--- Data under study Enclosed Below ---
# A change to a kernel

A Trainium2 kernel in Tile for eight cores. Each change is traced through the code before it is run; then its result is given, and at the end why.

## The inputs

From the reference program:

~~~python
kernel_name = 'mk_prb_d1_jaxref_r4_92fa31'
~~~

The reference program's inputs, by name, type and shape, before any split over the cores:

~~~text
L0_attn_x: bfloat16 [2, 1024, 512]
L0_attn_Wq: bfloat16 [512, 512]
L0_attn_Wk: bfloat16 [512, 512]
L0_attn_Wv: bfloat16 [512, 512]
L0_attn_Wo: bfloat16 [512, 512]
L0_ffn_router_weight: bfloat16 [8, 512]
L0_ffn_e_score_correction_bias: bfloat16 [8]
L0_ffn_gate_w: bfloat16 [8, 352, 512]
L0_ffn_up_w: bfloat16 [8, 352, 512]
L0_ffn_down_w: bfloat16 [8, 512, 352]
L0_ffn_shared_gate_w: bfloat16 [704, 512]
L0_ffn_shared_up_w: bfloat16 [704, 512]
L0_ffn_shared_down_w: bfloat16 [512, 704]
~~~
--- End of Enclosed Data under study ---
* **Problem requirements**: Nothing but a number should be returned: how many lines of the listing include "inputs".

* **Result of the exercise**: 2